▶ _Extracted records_
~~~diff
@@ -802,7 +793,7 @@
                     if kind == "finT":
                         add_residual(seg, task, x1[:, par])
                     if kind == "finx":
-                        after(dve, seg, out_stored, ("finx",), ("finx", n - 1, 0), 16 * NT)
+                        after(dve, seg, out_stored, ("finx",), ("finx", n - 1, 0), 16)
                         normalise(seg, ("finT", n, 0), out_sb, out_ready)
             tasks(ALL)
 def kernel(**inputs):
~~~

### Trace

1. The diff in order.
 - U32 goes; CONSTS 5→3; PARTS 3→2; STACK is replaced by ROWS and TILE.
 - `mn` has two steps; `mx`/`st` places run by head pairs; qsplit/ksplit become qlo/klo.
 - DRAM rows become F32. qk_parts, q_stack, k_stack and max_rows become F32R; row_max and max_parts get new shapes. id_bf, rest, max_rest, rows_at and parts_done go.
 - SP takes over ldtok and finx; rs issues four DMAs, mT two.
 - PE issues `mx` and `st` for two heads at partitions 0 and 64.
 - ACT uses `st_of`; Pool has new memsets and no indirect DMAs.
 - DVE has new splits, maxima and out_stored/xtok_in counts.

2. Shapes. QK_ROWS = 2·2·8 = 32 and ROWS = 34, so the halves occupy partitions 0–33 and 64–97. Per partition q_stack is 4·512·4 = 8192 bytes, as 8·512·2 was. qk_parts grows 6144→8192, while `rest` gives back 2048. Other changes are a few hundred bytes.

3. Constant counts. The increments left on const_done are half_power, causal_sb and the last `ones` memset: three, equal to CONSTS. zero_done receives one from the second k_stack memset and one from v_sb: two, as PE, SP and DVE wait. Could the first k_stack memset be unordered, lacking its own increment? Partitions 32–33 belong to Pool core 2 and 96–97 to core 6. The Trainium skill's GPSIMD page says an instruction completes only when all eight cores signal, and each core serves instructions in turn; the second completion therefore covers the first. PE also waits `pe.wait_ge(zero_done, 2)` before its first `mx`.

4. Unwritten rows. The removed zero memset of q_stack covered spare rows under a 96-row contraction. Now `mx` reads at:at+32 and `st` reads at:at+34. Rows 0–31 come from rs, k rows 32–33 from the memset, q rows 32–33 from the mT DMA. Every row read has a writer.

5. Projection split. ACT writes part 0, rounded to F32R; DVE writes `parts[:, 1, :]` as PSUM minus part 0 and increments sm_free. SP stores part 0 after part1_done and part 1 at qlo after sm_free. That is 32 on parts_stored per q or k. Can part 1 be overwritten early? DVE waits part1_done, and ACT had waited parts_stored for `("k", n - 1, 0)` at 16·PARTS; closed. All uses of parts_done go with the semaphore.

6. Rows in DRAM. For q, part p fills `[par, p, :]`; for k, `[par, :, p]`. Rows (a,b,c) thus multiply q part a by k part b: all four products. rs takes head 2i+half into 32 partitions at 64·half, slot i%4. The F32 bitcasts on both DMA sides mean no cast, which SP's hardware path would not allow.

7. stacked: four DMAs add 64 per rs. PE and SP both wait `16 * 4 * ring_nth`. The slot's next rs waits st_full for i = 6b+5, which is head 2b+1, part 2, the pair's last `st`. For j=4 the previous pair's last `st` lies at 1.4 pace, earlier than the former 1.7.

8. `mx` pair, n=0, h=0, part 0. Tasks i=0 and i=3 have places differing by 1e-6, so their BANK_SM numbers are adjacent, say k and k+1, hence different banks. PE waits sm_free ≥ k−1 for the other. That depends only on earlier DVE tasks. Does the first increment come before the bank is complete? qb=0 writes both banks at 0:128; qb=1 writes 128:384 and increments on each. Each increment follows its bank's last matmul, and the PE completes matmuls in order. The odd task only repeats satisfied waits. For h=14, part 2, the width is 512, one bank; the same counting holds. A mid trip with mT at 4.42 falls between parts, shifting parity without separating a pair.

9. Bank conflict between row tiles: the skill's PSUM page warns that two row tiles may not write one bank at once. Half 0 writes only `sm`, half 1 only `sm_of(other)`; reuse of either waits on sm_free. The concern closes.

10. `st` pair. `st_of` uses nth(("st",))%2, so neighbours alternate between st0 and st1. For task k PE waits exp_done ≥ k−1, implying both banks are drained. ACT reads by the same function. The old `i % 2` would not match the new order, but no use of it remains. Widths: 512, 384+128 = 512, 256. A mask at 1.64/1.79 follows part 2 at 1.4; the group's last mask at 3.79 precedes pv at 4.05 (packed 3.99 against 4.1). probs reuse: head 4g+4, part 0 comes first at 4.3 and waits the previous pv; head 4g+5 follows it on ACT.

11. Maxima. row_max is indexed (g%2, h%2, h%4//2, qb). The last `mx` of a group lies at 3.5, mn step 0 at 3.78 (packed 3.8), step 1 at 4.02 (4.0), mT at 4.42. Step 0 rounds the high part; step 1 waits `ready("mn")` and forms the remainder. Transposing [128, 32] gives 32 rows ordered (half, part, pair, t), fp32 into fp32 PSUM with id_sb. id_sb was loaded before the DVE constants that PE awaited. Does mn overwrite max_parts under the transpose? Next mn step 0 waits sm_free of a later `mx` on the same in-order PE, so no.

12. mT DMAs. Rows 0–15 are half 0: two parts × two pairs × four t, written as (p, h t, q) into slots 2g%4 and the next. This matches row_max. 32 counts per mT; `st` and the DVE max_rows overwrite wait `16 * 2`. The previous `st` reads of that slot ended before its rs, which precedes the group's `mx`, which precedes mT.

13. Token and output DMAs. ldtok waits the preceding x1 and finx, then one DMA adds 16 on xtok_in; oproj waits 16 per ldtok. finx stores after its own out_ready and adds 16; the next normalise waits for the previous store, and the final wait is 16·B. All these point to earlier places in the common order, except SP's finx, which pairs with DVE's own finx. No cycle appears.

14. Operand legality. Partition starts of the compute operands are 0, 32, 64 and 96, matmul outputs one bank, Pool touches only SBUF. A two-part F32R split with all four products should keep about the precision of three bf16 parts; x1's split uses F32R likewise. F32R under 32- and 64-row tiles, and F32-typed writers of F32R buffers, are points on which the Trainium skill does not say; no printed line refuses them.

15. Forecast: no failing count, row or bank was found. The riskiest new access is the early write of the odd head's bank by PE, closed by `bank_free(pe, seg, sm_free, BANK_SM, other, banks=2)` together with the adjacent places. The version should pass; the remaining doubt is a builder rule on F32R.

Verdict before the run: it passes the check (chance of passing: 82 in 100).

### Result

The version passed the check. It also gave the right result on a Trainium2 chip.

▶ _The task_
Scan the entries above and report the number of lines that contain the word "issues", with no added text.

▶ _Your solution_
2